7. The wiring unit of claim 6, wherein the second portion contacts the shield sock.

8. The wiring unit of claim 7, further comprising a clamp surrounding the shield sock and the second portion.

9. The wiring unit of claim 1, further comprising a first clamp surrounding the shield sock and the one or more wiring cables.

10. The wiring unit of claim 9, further comprising a second clamp surrounding the back shell and the one or more wiring cables that connects the one or more wiring cables to the backshell.

11. The wiring unit of claim 1, wherein the ferrule includes a first diameter and a second diameter.

12. The wiring unit of claim 1, wherein the one or more wiring cables include a first portion having first size and a second portion having a second size and the first portion is arranged of over the first diameter and second portion is arrange over the second diameter.

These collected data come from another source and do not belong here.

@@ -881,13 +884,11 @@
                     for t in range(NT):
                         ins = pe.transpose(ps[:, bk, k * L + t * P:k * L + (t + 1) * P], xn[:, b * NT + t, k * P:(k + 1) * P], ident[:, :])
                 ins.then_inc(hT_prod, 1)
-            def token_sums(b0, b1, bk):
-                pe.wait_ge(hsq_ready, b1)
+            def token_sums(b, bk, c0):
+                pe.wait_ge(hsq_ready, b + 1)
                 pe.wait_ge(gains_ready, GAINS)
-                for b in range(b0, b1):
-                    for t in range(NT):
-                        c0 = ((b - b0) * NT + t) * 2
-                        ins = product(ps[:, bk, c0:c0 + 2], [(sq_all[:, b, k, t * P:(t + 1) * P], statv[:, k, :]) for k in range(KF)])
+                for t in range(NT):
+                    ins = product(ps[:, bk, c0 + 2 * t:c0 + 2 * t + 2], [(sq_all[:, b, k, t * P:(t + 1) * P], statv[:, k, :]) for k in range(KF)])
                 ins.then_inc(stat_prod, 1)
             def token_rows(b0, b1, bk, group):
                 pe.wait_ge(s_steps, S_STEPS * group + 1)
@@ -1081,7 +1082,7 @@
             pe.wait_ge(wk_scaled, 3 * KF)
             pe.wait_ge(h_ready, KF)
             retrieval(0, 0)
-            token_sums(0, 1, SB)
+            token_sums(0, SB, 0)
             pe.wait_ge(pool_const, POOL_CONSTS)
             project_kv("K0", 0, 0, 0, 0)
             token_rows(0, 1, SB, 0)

13. The wiring unit of claim 1, wherein the shield sock is formed of braided material.

14. The wiring unit of claim 1, wherein the shield sock is integrally formed as part of the backshell.

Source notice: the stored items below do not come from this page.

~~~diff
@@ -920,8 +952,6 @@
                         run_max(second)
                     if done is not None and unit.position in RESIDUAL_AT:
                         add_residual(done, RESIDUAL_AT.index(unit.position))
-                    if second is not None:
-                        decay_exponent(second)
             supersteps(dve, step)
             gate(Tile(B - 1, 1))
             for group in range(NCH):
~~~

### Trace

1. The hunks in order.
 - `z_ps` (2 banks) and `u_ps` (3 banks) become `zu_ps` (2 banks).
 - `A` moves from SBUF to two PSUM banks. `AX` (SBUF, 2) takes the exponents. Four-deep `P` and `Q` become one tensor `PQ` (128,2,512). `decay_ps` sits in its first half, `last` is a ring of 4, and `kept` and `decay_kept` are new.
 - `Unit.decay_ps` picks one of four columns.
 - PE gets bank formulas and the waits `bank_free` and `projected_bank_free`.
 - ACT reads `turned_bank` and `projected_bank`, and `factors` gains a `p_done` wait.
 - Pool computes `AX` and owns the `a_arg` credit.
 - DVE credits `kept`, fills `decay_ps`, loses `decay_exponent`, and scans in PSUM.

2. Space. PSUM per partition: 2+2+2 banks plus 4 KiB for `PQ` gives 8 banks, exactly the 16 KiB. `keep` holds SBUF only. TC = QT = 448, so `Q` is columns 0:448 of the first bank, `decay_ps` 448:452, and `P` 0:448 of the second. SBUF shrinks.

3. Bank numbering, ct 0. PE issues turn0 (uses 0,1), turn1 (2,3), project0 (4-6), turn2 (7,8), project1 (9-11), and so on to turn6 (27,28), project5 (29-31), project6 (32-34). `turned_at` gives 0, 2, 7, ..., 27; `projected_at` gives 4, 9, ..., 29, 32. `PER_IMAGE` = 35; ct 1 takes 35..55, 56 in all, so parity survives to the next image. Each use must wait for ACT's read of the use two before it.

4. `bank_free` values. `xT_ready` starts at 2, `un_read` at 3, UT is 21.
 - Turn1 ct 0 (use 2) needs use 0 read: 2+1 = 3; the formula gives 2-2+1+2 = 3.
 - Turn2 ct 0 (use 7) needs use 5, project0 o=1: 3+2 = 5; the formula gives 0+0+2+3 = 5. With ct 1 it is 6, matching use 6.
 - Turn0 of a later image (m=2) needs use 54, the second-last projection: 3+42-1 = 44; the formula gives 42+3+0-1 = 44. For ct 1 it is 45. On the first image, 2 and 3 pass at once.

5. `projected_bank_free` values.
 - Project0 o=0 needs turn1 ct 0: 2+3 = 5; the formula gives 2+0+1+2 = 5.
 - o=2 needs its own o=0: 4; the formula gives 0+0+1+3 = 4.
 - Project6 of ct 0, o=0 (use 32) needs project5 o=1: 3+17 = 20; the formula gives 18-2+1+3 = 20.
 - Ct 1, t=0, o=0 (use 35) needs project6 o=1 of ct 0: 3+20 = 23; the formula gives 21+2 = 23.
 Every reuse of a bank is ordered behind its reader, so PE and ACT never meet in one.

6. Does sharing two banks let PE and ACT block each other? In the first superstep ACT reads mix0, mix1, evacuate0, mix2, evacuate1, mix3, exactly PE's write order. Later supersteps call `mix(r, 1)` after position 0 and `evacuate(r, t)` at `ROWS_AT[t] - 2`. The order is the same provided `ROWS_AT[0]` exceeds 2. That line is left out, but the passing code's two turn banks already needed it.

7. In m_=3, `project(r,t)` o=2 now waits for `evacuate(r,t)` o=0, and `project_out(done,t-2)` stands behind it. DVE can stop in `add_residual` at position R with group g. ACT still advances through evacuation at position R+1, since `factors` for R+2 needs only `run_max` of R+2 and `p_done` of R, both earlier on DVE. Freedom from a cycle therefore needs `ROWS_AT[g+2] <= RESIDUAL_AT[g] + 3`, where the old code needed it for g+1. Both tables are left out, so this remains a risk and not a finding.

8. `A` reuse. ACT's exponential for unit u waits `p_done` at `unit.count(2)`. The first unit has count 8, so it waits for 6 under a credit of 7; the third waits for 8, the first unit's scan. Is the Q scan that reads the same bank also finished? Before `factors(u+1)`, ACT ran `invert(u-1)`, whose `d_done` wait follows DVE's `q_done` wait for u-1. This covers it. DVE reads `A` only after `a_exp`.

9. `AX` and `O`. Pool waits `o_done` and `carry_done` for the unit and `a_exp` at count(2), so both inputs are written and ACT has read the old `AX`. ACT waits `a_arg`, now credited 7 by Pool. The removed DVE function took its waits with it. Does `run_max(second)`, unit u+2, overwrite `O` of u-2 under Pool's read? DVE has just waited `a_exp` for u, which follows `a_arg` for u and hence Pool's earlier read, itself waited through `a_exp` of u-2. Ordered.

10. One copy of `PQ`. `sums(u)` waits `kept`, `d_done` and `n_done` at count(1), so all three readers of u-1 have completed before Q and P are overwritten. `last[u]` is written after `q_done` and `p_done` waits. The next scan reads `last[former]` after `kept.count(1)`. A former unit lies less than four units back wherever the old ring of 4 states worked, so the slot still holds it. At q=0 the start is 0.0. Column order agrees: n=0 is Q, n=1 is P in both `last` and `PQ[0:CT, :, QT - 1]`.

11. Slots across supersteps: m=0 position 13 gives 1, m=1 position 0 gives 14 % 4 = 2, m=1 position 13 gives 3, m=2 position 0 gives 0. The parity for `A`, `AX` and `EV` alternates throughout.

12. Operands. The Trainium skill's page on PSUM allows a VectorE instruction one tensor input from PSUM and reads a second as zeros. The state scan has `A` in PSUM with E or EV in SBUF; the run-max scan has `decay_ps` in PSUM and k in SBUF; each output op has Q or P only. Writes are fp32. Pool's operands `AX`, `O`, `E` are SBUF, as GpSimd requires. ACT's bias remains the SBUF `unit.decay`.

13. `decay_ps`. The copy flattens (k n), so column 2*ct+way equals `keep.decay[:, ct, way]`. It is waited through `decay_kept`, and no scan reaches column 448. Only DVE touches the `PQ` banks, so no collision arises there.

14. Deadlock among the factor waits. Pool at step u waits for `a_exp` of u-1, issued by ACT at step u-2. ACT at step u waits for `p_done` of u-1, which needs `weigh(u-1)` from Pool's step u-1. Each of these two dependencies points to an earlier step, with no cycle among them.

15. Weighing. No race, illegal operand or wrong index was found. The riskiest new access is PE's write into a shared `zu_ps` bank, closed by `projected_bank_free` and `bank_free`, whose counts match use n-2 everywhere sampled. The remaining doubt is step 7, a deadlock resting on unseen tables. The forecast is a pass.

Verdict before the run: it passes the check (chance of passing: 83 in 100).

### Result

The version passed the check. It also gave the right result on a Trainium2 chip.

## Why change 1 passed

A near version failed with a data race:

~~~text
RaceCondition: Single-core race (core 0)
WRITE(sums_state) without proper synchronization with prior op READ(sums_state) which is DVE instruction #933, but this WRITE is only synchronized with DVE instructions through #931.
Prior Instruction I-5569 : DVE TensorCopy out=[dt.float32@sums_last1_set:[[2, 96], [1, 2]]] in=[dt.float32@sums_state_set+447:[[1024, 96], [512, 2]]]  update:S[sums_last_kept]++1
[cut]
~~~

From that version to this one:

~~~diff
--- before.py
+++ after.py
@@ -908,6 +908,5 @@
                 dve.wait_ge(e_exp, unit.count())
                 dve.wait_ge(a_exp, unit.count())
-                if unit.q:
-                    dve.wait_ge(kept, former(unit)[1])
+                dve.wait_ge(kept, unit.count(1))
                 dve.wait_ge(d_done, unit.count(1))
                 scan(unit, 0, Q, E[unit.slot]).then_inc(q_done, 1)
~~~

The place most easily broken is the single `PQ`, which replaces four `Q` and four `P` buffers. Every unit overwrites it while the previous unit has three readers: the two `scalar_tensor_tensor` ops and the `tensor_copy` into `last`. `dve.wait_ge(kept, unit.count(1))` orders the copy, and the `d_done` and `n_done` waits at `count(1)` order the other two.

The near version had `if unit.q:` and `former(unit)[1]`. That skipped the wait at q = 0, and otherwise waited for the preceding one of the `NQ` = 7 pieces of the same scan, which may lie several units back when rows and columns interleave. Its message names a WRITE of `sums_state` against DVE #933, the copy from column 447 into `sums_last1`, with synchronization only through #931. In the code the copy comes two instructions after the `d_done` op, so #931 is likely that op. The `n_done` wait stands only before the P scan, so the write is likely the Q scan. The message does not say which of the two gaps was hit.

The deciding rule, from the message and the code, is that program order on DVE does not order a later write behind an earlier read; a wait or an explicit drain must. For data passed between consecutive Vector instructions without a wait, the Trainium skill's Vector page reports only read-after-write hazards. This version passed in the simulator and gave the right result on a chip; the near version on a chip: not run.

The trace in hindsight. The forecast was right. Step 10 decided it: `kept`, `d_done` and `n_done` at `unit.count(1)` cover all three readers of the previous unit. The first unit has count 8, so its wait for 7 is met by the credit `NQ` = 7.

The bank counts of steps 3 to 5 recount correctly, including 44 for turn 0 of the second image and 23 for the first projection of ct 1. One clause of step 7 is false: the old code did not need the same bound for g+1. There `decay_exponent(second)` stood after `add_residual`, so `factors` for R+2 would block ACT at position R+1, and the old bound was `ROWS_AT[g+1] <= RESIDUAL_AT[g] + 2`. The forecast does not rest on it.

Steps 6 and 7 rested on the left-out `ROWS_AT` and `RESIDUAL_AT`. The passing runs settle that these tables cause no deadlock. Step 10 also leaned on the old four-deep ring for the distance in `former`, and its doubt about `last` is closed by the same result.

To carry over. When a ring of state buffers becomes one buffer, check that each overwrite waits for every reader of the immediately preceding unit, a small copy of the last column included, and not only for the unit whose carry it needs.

15. The wiring unit of claim 1, wherein the shield sock is banded to the backshell with a band that surround the backshell and the one or more wiring cables.

16. A wiring unit comprising:

one or more wiring cables, each wiring cable including one or more wires surrounded by a cable shield, wherein the cable shield is exposed;

a connector backshell;

a conductive ferrule disposed such that the one or more wires are arranged on an outer surface of the ferrule and the cable shields are in electrical contact with the conductive ferrule; and

a conductive connector that connects the conducive ferrule to the connector backshell.

17. The wiring unit of claim 16, wherein the ferrule includes a hollow core and has one or more additional wires disposed within the hollow core.

18. The wiring unit of claim 16, wherein the ferrule is integrally formed as part of the connector backshell.

19. The wiring unit of claim 16, further comprising a clamp surrounding the conductive ferrule and the wires.